Ist es gerecht, dass in Adam alle sterben?

Artikel von R.C. Sproul
23. Juni 2020 — 3 Min Lesedauer

Ich glaube, dass das Neue Testament in der Tat lehrt, dass die ganze Welt mit den Folgen einer gefallenen Natur geboren wird, weil Adam und Eva gesündigt haben. Das Neue Testament wiederholt diesen Gedanken oft – „dass durch den Ungehorsam des Einen der Tod in die Welt kam“. Das ist Anlass zu großem theologischen Protest geworden. Was für ein Gott würde alle Menschen für die Sünde eines Einzelnen bestrafen? Es scheint sogar der Lehre des Propheten Hesekiel zu widersprechen. Dieser tadelte das Volk Israels für ihre Schlussfolgerung, die von den Vätern gegessenen sauren Trauben wären für die schlechten Zähne der Kinder ursächlich. Der Prophet erläuterte, dass Gott jeden Menschen nach seiner eigenen Sünde behandelt. Er bestraft mich nicht für das, was mein Vater getan hat, noch meinen Sohn für das, was ich getan habe, auch wenn die Konsequenzen sich über drei oder vier Generationen hinstrecken mögen. Dass die Schuld nicht von einem Menschen auf den anderen übertragen wird, scheint die Botschaft von Hesekiel zu sein.

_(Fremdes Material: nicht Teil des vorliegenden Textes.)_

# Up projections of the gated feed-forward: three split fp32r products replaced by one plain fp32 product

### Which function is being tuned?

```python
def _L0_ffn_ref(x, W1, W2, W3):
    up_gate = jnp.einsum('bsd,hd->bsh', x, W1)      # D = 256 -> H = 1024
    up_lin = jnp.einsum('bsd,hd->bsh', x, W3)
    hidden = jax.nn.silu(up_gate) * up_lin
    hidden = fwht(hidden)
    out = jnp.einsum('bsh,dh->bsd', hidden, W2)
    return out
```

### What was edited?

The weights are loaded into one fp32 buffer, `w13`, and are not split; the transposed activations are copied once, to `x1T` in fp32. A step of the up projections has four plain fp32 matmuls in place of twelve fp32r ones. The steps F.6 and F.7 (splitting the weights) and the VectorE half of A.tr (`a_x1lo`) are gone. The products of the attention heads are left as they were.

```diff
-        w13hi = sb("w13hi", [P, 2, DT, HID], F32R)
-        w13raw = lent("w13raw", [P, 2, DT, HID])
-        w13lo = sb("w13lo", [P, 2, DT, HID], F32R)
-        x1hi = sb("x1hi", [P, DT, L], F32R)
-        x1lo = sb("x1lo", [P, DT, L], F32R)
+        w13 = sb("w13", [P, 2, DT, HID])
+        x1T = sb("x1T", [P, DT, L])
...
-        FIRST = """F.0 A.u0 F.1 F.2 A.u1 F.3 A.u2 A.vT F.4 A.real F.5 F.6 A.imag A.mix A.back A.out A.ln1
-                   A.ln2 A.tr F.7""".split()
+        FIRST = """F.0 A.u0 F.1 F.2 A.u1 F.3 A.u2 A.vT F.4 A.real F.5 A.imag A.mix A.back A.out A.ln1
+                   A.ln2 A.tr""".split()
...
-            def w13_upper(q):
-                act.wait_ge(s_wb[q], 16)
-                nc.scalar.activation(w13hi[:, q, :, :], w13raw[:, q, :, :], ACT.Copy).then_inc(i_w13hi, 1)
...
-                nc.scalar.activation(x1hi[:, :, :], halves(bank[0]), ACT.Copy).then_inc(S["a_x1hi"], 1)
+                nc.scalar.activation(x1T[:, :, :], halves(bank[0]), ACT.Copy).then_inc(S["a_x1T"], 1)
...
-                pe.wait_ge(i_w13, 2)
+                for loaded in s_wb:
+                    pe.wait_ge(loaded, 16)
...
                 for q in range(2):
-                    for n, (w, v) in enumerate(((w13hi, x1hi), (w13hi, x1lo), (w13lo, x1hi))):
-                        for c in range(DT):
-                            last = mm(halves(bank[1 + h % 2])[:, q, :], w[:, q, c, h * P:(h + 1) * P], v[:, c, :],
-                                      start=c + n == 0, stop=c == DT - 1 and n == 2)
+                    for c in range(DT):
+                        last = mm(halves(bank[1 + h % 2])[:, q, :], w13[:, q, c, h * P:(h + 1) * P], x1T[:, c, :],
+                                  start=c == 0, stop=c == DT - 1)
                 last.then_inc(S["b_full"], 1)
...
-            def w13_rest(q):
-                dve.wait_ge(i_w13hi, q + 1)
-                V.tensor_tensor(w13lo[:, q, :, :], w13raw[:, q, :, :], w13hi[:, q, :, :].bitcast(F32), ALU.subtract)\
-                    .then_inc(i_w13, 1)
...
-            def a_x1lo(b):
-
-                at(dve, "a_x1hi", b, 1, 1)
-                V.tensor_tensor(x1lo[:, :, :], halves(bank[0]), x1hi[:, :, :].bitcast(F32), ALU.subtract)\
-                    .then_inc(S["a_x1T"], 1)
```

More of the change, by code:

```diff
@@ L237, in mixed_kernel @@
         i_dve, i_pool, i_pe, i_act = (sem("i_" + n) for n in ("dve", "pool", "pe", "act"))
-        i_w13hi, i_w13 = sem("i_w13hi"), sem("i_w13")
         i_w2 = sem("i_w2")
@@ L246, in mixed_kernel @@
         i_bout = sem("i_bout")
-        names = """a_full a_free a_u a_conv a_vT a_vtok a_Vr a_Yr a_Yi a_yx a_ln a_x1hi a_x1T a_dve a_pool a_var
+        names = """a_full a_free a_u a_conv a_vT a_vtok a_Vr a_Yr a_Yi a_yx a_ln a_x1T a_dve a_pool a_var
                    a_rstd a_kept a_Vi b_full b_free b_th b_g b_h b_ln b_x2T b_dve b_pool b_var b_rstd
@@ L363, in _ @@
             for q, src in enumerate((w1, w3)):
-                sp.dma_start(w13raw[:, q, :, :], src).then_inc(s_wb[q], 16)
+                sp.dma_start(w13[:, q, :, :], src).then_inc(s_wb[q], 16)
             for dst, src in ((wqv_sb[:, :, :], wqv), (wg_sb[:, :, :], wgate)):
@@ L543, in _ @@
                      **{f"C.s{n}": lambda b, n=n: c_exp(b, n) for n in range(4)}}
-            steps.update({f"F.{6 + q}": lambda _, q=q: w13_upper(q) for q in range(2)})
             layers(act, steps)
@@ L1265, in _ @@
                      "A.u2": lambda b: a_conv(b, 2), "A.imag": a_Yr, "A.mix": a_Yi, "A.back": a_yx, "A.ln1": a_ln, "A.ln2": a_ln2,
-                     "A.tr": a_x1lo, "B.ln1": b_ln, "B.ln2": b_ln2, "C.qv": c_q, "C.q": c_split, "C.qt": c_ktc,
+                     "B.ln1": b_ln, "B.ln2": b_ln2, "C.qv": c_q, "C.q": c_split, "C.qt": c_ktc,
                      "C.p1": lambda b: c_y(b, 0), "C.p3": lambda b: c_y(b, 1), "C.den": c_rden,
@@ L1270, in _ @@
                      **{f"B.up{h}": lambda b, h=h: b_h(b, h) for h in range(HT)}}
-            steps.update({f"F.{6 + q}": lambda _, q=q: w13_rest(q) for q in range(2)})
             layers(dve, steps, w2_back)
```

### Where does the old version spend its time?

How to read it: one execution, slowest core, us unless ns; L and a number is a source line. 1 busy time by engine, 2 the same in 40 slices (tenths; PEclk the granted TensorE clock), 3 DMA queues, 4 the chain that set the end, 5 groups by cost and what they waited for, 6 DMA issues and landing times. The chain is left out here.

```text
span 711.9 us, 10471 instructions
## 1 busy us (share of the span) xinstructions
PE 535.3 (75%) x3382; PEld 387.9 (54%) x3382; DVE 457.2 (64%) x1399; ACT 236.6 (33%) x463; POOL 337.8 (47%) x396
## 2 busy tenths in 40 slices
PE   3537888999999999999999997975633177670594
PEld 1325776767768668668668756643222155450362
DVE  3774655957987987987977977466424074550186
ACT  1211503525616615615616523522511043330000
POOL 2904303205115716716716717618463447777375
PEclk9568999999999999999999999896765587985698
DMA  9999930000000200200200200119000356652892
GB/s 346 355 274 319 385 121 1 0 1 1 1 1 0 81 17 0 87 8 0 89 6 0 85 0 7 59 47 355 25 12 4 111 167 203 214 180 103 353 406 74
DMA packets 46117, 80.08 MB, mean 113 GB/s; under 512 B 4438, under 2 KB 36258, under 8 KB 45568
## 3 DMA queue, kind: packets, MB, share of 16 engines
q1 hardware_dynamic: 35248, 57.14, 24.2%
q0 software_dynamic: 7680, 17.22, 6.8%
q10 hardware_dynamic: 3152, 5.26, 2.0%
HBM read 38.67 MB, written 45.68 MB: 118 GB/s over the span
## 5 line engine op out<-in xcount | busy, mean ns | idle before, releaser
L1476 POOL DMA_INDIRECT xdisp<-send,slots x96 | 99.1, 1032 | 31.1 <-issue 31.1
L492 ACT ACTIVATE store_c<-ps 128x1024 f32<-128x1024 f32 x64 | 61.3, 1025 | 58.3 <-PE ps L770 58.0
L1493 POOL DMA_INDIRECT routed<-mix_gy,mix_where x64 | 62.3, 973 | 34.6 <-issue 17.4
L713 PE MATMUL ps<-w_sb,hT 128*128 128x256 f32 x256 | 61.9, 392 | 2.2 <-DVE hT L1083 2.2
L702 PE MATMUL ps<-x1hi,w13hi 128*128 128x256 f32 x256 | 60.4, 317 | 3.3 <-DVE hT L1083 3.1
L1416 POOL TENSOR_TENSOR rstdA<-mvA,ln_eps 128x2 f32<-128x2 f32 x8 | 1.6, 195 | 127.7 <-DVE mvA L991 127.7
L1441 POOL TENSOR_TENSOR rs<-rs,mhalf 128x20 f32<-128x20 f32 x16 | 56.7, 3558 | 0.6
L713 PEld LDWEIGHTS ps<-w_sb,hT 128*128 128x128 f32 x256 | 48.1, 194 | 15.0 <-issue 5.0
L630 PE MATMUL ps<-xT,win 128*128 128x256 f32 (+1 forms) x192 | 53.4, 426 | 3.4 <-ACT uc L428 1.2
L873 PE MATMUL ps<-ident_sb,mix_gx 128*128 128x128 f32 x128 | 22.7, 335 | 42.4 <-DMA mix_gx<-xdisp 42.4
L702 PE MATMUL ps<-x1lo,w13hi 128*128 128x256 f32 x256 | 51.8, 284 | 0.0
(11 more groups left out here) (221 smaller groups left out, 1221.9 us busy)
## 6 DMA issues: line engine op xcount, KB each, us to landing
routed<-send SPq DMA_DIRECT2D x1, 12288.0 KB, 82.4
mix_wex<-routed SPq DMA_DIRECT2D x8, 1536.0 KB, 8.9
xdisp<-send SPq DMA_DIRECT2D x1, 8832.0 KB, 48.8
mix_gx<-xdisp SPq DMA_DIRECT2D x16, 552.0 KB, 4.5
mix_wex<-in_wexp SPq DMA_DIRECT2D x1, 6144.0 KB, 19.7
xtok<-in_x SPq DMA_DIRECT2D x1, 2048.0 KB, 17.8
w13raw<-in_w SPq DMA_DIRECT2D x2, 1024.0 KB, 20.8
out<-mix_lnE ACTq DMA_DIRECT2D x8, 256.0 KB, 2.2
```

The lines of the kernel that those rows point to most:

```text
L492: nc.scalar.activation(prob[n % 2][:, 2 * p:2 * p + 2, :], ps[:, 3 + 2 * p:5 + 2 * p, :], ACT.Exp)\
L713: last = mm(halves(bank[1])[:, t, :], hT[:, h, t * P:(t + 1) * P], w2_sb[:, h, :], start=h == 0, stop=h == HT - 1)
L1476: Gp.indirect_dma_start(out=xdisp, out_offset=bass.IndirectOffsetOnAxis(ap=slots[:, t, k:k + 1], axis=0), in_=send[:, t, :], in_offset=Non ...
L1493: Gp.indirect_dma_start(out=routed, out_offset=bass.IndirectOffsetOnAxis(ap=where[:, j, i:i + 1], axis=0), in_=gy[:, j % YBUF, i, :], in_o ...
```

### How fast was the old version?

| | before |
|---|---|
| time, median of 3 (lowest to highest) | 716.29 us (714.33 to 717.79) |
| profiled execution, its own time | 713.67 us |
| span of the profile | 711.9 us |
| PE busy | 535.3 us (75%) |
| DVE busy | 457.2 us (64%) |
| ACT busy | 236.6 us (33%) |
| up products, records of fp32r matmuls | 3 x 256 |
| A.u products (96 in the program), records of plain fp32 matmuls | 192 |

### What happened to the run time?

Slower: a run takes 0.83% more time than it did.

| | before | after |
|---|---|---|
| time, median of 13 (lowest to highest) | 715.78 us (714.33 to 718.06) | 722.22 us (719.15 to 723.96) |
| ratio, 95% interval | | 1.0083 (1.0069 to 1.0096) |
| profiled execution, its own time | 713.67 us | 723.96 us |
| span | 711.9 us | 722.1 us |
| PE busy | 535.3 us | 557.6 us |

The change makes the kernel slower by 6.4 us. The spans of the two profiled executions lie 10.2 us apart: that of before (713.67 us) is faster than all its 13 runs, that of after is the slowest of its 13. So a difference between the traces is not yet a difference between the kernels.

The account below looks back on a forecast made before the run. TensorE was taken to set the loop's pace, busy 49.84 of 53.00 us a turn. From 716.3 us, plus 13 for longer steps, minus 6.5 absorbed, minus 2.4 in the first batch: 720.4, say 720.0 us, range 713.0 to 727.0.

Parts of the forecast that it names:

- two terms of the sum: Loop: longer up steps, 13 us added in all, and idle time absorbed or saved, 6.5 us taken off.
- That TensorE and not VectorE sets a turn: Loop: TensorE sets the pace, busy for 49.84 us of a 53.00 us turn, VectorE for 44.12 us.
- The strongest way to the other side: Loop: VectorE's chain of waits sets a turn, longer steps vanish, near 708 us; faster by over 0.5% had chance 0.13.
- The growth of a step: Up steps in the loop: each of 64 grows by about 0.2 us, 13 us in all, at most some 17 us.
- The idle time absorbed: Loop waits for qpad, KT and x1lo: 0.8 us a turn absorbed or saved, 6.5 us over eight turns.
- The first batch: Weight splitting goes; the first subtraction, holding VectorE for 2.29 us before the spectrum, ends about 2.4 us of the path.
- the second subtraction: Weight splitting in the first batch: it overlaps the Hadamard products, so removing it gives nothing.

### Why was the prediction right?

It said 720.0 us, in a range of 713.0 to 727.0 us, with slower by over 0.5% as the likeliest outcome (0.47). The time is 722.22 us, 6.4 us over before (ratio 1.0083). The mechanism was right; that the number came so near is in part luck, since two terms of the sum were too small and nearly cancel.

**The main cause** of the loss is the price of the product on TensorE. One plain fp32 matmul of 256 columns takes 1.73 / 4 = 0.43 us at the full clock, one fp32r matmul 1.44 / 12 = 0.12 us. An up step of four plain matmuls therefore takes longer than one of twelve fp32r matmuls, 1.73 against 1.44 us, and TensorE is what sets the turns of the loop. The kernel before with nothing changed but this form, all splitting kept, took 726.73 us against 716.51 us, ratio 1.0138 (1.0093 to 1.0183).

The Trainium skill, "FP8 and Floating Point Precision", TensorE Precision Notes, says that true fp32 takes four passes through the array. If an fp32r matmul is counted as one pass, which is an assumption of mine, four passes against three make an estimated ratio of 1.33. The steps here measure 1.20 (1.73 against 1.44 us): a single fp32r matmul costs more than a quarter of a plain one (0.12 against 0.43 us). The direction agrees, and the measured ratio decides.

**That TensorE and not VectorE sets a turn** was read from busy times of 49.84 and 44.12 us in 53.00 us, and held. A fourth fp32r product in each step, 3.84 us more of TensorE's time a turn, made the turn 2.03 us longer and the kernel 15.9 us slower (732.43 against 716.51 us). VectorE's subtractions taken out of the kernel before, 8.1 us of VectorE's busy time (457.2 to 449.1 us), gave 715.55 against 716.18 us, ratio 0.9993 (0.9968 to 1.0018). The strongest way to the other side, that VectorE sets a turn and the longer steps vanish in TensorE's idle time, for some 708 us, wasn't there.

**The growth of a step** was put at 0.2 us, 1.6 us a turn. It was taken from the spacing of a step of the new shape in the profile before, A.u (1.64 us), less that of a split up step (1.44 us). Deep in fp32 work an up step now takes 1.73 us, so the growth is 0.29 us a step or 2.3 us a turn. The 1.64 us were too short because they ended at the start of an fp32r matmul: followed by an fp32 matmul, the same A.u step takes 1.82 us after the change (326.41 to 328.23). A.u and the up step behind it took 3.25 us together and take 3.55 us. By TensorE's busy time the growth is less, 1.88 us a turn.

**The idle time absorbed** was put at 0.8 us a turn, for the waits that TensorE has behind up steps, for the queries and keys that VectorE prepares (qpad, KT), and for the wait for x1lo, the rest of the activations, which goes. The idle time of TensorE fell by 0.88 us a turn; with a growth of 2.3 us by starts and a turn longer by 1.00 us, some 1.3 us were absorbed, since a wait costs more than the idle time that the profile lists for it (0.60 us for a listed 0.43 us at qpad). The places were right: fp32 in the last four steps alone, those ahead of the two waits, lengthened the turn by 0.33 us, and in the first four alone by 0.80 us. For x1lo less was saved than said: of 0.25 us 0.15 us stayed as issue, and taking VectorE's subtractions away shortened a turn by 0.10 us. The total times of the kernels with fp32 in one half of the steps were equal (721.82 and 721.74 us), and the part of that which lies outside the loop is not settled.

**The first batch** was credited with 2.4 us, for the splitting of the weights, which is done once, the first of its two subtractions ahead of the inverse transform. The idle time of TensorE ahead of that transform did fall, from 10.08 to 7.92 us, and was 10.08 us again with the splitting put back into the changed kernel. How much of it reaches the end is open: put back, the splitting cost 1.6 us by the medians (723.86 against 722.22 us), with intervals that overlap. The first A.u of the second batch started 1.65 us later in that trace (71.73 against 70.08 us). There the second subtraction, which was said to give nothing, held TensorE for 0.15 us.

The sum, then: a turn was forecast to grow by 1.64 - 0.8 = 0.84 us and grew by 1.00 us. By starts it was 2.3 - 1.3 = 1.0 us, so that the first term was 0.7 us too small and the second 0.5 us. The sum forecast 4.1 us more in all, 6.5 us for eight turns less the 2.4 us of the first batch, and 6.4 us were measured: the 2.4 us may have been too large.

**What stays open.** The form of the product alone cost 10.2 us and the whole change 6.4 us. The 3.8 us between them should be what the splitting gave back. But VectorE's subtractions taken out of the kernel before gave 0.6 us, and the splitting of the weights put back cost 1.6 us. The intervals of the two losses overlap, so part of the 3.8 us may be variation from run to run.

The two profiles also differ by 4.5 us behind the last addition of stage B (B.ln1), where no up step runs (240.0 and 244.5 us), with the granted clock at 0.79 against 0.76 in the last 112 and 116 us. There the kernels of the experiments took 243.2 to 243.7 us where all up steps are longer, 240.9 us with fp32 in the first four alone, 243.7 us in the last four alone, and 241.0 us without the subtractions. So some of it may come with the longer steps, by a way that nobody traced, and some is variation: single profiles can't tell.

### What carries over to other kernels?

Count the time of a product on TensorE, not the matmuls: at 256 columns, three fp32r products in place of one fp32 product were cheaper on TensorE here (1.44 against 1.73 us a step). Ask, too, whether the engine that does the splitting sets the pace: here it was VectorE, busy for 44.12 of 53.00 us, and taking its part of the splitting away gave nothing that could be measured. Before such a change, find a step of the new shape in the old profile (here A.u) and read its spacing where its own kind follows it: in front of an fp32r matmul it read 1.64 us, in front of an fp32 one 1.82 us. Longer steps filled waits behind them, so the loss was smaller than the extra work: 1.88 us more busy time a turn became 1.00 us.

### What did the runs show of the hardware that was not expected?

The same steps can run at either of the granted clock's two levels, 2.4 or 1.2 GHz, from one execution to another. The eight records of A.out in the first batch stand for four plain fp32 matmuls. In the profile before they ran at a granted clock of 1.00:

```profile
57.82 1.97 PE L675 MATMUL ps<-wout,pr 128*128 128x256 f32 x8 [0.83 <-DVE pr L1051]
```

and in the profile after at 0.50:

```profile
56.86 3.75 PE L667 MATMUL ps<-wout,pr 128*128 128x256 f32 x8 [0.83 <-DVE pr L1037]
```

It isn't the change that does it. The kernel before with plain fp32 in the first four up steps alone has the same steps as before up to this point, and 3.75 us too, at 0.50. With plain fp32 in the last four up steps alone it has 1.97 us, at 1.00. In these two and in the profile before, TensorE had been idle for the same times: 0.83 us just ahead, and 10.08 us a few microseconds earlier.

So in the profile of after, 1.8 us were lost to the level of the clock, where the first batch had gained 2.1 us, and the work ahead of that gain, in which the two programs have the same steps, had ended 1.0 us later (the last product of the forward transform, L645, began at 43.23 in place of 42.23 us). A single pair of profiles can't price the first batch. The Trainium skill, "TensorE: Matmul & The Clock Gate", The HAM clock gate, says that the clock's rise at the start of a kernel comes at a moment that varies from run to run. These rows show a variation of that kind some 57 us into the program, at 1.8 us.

Das macht die Frage noch verwirrender. Wir mögen protestieren und sagen: „Keine Verdammnis ohne eigene Sünde“. Wir wollen nicht gern zur Rechenschaft gezogen werden für etwas, dass jemand anderes verbrochen hat. Allerdings gibt es in unserem Rechtssystem durchaus den Fall, dass jemand als (mit-)schuldig gilt, selbst wenn er nicht der Handelnde ist.

Ich könnte dich zum Beispiel beauftragen, jemanden zu töten. Auch wenn ich weit vom Tatort entfernt bin und nicht den Abzug drücke, kann man mich wegen vorsätzlichen Mordes vor Gericht stellen. Alles, was du getan hast, war, meinen Wunsch zu erfüllen. Auch wenn ich nicht den Abzug gedrückt habe, bin ich trotzdem schuldig.

Man könnte sagen, dass das kein guter Vergleich ist, weil beim Sündenfall ja niemand Adam angeheuert hat, in seinem Namen gegen Gott zu sündigen. Natürlich haben wir das nicht. Er wurde als Stellvertreter der ganzen Menschheit eingesetzt. Uns fällt das schwer zu akzeptieren, weil wir nicht gern zur Rechenschaft gezogen werden für einen Stellvertreter, den wir uns nicht selbst ausgesucht haben. Ich habe nicht dafür gestimmt, dass Adam mich vertritt. Das ist einer der Gründe, warum wir gern das Recht haben, unsere Vertreter in der Regierung selbst zu bestimmen: Die Handlungen, die sie in der Politik unternehmen, haben enorme Konsequenzen für unser Leben. Wir können nicht alle in Berlin sein und Politik machen. Wir wollen unsere Repräsentanten in der Hoffnung wählen, dass sie unsere Wünsche und unseren Willen angemessen vertreten.

Es gab keine Zeit in der Menschheitsgeschichte, als du besser vertreten wurdest als im Garten Eden, weil dein Vertreter unfehlbar von einem vollkommen heiligen, gerechten und allwissenden Gott bestimmt wurde. Ich kann also nicht sagen, dass ich anders gehandelt hätte als Adam.

„Unsere ganze Erlösung ruht auf dem Prinzip, dass wir durch die Handlungen Christi erlöst wurden.“

 

Ein letzter Punkt: Wenn wir das Prinzip ablehnen, dass Gott zulässt, das ein Mensch für einen anderen handelt, dann wäre das das Ende unseres christlichen Glaubens. Unsere ganze Erlösung ruht auf dem Prinzip, dass wir durch die Handlungen Christi erlöst wurden.